Image by Leonie Cridland from Pixabay

Rural Louisiana is getting solar farms. Some of the farmers are up set with them buying land but that is not the main case. Not these Parishes are looking at incentives to give the solar companies recognizing the future.

Rural Louisiana residents will vote on more tax breaks for solar farms popping up across the state. The Board of Commerce and Industry approved the next step Monday for economic incentives through the Industrial Tax Exemption Program for a $98 million solar project in Morehouse Parish, which sits just north of Monroe. The board approved the project in a split vote, 14 in favor and 6 against. The board previously voted to hit the pause button on any new incentives pending the most recent legislative session.  “If you approve today’s solar farm, you don’t have to approve tomorrow’s,” said Jerry Jones, board chair.

theadvocate.com

Jan Moller, a board member who voted for the incentives, wants to respect the wishes of the farmers and land holders.
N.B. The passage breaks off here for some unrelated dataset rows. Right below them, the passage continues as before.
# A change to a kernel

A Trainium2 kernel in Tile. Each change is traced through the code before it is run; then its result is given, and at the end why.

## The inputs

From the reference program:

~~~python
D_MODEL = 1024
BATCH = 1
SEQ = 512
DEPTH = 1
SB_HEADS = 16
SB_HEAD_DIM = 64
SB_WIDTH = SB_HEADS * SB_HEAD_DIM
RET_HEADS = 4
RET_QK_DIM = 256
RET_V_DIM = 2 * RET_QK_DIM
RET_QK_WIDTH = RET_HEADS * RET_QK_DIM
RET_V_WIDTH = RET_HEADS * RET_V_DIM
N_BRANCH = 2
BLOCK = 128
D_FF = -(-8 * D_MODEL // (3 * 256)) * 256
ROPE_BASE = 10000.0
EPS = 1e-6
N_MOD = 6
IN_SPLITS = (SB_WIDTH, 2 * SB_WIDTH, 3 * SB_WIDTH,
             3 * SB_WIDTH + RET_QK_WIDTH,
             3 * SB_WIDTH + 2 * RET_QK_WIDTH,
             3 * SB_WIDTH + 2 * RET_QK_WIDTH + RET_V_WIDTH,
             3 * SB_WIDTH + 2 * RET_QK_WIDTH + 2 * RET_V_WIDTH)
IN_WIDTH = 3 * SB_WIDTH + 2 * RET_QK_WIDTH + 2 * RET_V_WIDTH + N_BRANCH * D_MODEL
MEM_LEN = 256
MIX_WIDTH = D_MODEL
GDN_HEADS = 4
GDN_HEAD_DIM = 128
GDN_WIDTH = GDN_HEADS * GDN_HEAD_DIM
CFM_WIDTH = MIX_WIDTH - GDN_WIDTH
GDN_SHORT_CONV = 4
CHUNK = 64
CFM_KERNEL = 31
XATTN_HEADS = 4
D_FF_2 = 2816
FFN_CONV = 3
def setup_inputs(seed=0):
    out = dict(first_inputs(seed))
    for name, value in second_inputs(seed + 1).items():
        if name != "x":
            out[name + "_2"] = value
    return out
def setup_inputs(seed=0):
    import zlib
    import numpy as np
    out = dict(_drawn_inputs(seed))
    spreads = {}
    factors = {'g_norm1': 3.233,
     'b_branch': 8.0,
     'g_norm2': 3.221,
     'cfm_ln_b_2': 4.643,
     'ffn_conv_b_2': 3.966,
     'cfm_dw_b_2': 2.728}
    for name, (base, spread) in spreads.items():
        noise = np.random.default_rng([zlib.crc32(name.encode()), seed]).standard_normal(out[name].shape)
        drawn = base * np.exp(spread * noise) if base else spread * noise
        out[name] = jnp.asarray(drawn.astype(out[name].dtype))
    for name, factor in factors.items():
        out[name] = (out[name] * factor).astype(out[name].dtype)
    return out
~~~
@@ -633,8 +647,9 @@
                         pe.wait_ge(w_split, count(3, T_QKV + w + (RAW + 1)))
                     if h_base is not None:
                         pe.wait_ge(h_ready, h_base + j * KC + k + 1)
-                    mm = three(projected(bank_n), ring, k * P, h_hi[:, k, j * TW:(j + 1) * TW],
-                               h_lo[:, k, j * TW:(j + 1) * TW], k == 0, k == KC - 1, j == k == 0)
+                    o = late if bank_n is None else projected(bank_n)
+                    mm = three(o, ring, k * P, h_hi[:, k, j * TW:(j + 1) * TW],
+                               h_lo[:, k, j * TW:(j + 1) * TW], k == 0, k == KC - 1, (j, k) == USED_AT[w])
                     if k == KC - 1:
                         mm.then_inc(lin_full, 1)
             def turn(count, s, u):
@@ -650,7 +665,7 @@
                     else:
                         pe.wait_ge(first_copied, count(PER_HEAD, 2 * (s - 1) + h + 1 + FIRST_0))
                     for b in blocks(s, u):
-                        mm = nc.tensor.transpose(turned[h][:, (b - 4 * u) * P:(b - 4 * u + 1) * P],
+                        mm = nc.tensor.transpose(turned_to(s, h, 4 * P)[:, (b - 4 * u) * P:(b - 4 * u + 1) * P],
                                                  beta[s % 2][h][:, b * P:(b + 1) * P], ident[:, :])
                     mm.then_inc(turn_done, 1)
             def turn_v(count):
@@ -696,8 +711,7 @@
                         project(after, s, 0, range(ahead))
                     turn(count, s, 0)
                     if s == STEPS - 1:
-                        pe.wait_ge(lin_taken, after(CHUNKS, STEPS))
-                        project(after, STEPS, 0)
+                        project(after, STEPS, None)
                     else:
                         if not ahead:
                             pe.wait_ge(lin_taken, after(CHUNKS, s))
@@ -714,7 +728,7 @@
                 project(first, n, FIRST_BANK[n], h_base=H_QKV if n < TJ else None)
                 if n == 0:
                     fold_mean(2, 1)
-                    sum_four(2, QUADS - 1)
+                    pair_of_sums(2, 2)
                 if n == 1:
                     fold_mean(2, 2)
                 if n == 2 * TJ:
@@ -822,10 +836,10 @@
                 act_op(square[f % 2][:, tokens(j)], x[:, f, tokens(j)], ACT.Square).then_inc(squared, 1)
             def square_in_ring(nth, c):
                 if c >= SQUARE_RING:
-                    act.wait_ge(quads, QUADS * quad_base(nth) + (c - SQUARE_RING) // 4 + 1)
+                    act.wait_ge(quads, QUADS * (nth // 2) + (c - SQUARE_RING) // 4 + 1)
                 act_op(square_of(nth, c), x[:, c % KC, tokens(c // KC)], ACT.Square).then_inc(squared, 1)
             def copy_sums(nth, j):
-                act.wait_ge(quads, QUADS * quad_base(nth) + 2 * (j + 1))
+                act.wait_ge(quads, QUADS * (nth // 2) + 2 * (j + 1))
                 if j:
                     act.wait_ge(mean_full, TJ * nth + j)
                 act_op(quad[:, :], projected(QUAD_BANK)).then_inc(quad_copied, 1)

Several land owners and farmers attended the meeting to protest the incentives for solar projects and questioned whether solar is manufacturing. “We’ve made a big investment here, all the farmers have,” said Heath Morris, a West Baton Rouge Parish sugarcane and soybean farmer. “We do need to step away and put some rules in place. I’m against (solar with no regulations). I’m against giving money to an industry to replace another as a farmer. I could lose land to a solar farm. I cannot compete with what they pay a landowner.” Bayou Galion Solar Project LLC, a subsidiary of Canadian Solar, a publicly traded company that manufactures solar panels and builds solar farms, wants to build a 98.1-megawatt solar project on 1,000 acres leased from landowners outside of Bastrop. It has the potential to power 20,500 homes. The company already had a contract with Entergy.
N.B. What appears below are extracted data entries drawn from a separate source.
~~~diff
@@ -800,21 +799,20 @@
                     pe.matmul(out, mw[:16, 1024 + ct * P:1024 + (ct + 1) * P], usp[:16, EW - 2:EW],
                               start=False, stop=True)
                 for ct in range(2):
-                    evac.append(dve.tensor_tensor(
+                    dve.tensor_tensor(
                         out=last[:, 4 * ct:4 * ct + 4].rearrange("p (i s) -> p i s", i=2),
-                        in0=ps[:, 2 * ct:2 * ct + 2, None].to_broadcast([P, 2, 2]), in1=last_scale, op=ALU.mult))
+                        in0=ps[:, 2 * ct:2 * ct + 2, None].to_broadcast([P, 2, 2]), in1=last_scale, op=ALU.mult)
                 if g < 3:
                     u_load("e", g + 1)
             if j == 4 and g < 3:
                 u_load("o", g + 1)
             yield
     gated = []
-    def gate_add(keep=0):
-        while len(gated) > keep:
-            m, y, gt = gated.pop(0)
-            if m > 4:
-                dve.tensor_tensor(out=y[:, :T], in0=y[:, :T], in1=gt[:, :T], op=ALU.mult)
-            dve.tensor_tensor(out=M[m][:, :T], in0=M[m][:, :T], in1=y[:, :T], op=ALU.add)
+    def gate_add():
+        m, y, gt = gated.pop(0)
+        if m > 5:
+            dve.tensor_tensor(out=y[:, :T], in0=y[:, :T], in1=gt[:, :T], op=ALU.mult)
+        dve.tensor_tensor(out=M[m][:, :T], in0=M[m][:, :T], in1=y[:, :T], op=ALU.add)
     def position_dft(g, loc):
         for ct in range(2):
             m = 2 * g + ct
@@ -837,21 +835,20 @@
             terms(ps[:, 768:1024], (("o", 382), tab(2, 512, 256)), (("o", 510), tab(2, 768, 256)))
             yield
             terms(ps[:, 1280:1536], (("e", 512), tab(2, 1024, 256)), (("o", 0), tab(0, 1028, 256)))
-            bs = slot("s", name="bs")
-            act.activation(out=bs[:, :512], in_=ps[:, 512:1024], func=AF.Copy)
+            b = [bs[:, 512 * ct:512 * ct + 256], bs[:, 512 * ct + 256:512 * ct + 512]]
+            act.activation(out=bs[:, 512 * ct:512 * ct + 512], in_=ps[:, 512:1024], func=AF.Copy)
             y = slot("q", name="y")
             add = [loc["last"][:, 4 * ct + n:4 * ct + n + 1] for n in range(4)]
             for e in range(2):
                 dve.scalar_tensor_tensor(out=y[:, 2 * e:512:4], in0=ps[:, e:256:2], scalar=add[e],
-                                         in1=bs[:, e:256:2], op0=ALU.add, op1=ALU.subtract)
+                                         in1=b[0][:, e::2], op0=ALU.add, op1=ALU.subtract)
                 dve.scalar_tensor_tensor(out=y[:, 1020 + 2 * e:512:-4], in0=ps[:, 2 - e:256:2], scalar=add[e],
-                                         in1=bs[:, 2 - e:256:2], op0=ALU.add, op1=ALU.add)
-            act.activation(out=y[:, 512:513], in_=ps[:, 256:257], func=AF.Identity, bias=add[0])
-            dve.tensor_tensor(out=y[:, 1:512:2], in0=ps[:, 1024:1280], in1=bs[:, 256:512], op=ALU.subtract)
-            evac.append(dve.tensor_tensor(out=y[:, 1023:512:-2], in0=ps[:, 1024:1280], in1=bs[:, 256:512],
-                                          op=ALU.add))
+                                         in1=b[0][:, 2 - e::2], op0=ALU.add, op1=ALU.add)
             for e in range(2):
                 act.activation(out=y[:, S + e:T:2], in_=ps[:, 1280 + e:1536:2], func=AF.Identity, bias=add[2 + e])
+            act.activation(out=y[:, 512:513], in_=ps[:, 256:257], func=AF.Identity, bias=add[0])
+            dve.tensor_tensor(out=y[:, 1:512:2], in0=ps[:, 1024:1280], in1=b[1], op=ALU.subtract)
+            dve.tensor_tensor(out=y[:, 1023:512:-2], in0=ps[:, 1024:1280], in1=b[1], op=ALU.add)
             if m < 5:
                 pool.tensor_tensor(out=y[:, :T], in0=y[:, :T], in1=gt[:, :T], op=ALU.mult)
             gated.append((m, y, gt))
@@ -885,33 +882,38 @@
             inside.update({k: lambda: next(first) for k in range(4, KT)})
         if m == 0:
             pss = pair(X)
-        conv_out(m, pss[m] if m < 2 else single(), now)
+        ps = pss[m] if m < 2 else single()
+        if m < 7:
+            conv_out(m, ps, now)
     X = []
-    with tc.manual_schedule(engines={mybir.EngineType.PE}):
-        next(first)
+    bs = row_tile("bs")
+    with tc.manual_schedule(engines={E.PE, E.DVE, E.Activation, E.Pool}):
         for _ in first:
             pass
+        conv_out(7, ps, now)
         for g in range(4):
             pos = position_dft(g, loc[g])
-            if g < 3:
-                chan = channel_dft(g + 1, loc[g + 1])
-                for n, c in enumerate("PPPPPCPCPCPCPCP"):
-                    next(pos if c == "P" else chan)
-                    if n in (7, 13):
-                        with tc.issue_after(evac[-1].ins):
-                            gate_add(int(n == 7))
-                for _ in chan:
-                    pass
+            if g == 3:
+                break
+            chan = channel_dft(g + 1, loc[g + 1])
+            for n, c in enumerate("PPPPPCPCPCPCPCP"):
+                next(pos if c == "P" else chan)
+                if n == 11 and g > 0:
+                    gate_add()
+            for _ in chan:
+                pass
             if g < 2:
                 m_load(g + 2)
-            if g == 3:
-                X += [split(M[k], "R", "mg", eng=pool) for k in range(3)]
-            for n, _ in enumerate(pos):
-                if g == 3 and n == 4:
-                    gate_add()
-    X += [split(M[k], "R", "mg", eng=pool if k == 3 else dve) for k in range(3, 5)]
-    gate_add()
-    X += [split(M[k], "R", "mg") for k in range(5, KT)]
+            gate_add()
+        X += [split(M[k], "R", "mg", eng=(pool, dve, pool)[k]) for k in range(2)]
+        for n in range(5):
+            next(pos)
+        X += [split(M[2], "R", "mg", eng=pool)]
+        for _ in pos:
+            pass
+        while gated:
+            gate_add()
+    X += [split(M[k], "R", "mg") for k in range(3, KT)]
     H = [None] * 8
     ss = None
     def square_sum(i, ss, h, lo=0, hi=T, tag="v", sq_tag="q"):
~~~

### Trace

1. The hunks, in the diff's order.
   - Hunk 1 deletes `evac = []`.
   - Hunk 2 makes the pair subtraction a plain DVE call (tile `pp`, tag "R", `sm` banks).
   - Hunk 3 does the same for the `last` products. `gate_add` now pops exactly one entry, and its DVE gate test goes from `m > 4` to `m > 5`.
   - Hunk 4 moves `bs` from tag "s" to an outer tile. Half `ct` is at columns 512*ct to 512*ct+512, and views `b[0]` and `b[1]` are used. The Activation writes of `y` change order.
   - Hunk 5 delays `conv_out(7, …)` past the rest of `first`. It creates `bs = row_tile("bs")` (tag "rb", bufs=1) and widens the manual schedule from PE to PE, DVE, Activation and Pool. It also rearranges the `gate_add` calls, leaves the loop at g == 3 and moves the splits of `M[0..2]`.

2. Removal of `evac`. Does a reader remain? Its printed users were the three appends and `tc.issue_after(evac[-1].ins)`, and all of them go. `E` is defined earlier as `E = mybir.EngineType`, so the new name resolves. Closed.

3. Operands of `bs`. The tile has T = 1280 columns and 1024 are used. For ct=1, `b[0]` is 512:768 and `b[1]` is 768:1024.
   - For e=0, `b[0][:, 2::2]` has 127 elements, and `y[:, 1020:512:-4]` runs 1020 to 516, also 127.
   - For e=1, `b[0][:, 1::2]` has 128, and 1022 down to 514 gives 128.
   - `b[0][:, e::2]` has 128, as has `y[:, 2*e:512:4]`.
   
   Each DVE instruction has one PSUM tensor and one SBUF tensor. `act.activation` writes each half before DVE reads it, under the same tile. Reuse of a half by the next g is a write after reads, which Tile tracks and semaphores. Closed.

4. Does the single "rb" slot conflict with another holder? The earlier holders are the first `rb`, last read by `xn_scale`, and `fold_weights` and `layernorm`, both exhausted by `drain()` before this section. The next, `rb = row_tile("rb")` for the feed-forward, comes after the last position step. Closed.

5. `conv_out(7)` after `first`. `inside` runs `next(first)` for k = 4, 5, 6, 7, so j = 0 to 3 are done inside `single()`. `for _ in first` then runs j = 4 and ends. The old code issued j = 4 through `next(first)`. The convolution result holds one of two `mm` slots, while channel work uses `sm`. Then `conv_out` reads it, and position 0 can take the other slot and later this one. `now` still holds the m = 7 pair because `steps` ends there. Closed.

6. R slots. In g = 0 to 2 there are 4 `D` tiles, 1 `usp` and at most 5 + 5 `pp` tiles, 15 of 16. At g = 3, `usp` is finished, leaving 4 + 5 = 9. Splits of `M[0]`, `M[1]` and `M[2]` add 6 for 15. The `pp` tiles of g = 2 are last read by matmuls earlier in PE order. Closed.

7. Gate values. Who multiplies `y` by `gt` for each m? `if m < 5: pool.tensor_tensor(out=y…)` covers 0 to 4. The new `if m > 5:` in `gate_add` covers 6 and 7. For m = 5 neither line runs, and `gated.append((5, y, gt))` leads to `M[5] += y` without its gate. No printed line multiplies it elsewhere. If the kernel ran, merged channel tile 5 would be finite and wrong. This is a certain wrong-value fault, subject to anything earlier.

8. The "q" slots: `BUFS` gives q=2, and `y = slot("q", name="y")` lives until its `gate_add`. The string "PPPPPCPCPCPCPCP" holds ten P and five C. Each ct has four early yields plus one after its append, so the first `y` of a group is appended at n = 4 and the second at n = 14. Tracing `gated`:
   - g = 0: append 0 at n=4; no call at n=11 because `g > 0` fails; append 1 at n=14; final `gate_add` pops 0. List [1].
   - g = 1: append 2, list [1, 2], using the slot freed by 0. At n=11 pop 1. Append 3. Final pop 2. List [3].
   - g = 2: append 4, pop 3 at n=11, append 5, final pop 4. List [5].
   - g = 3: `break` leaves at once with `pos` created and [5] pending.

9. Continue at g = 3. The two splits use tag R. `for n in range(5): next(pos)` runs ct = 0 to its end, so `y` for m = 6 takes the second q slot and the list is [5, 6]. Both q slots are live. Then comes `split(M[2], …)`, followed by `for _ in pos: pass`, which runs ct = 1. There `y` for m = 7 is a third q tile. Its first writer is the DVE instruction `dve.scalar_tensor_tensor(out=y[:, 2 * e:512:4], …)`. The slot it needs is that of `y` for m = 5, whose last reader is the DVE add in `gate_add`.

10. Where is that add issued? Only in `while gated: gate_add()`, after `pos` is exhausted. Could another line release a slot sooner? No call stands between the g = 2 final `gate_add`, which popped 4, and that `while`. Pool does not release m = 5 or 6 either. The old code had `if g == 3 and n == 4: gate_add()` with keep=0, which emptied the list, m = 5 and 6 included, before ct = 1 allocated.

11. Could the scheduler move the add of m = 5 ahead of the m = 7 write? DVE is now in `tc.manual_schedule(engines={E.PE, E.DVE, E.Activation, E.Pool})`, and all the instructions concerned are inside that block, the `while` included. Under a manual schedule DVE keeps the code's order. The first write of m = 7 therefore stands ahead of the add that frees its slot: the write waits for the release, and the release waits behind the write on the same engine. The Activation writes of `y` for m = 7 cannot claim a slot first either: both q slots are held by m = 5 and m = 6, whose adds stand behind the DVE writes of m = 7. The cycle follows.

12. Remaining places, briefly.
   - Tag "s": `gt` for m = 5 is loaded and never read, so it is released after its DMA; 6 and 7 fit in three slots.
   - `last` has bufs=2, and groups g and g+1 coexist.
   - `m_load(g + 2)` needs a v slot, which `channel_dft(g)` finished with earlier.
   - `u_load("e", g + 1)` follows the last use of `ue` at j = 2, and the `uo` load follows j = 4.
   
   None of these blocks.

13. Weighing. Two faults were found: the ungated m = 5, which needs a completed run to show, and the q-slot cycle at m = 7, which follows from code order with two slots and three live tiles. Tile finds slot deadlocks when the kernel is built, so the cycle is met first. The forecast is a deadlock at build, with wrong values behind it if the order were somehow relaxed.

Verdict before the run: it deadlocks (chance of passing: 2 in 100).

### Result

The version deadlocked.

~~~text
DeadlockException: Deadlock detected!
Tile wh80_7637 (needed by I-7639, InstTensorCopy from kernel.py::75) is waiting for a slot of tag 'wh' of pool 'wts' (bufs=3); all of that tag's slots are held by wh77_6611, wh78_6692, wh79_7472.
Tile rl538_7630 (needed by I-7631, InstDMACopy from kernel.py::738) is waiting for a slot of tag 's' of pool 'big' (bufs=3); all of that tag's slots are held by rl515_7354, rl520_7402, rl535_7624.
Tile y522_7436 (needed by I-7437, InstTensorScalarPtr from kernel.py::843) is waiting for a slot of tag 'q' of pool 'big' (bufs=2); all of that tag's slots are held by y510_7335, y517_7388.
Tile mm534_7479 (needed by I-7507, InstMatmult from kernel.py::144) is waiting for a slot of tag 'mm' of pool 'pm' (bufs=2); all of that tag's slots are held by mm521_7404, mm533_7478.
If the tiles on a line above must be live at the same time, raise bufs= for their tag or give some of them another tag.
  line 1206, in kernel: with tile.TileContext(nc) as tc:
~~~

Bayou Galion says there will be 3 permanent employees after the 150 people work the construction starting in 2022 and ending in late 2024. They are requestiong an 80% tax abatement.
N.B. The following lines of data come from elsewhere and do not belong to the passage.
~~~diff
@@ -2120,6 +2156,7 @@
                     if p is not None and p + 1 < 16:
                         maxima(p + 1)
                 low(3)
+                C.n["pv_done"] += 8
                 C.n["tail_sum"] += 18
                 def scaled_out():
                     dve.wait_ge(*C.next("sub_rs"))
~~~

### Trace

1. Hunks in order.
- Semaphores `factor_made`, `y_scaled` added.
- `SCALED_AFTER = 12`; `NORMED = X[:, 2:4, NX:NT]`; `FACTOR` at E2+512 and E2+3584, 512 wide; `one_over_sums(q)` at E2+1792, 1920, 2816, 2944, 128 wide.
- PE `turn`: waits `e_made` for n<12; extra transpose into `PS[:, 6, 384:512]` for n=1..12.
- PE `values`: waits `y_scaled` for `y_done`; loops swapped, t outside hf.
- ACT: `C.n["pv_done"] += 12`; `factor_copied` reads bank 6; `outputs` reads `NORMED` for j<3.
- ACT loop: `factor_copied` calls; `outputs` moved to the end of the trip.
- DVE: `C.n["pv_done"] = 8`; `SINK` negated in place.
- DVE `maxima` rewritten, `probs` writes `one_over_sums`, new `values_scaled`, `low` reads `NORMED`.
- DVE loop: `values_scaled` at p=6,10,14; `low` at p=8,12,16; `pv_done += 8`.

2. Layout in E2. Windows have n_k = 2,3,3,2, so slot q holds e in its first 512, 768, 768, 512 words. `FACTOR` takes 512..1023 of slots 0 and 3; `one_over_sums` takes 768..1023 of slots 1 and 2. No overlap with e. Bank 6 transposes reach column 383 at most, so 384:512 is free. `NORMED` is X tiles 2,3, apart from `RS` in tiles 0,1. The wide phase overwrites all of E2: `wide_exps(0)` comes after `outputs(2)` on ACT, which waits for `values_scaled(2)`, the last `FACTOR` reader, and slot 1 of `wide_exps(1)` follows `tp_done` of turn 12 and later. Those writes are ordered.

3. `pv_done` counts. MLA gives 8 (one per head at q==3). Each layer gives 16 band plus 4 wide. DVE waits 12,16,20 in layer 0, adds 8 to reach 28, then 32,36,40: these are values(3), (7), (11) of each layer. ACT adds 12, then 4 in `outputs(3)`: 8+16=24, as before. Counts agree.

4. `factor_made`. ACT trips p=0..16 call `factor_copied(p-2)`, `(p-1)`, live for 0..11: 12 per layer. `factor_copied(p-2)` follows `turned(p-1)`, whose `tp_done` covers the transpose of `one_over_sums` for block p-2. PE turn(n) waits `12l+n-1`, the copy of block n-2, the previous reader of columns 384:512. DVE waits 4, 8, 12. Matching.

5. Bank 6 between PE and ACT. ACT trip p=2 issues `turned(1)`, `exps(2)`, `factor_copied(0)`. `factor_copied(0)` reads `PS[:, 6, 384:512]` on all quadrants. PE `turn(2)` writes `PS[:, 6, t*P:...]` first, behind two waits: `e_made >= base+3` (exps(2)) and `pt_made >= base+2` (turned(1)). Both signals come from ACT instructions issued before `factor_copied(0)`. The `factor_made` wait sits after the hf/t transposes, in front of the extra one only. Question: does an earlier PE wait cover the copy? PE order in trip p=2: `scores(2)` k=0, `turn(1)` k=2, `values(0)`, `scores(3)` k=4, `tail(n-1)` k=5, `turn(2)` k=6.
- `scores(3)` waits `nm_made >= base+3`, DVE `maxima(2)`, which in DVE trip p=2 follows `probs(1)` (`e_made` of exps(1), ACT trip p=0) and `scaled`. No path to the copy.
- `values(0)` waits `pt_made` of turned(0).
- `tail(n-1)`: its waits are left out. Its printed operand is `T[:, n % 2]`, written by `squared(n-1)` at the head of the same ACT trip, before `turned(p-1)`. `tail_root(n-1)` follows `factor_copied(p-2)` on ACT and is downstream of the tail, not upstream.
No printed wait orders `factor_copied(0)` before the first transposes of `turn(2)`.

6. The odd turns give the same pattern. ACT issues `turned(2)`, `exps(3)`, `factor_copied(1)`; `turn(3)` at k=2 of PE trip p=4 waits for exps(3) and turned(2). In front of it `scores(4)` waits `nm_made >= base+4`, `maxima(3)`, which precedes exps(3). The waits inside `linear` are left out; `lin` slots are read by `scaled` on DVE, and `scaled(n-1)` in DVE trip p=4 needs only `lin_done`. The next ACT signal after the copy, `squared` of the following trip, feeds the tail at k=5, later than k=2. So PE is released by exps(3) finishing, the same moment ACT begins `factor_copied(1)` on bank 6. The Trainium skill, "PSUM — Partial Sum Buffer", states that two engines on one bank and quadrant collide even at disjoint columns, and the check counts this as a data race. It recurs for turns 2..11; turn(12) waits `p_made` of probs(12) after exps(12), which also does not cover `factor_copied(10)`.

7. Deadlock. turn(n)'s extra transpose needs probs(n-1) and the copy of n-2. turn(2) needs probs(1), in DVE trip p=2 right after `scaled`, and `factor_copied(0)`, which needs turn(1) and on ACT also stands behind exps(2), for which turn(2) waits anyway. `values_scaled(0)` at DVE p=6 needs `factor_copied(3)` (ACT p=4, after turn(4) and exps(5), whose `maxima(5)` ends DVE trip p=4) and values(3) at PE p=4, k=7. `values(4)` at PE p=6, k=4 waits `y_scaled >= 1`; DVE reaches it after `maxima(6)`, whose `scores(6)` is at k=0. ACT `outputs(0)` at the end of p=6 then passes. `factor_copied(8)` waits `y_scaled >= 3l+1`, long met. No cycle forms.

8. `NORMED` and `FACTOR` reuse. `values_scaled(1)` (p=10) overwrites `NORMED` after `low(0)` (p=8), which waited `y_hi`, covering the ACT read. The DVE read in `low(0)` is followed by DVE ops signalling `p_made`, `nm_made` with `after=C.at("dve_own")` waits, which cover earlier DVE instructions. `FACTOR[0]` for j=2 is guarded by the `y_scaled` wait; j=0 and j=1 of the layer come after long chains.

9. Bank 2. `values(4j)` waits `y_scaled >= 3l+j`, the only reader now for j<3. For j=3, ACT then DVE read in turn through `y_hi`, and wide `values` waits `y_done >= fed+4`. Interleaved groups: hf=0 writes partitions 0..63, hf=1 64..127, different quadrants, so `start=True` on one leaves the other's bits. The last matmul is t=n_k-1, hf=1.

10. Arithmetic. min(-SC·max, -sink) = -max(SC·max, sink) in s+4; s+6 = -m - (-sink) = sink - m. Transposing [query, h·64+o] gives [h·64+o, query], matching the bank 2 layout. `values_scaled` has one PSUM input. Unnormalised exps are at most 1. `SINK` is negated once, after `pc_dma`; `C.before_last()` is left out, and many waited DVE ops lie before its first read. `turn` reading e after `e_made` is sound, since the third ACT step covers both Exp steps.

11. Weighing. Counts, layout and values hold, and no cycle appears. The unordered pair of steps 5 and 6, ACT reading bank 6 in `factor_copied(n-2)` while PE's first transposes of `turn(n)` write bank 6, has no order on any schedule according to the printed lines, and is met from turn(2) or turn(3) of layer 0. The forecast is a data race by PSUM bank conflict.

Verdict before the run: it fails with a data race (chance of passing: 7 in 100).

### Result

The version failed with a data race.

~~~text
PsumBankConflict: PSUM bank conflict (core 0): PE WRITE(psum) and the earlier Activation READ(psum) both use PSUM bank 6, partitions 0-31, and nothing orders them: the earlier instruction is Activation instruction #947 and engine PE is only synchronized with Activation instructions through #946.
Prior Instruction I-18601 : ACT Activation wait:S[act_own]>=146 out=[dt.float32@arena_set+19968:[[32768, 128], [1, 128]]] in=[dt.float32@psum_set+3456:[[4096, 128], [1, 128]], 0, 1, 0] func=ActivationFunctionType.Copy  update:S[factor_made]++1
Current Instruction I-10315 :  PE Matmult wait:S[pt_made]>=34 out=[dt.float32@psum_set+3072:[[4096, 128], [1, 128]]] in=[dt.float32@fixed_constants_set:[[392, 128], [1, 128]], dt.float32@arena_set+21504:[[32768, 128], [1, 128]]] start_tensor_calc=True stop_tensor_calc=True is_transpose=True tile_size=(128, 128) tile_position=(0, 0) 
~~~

The ITEP incentives for Bueche PV1 LLC, a $240 million solar project north of Port Allen in West Baton Rouge, developed by San Francisco-based Ecoplexus, were deferred during the meeting, and won’t be considered until August. Ecoplexus was bidding on a contract with Entergy Louisiana to sell power from the project. Meanwhile, the state’s largest solar project proposed so far – 300 megawatts across 2,732 acres in Pointe Coupee Parish – is expected to go before the state board in the future. San Francisco-based Lightsource Renewable Energy Development LLC filed an application with the U.S. Army Corps of Engineers on Monday for the Ventress Solar Project near New Roads. The business expects to begin construction in October and connect it to the grid by June 2023.

Solar seems to be gaining friends and that is good. The more solar we have means Entergy has the options to buy more working to the benefit of all.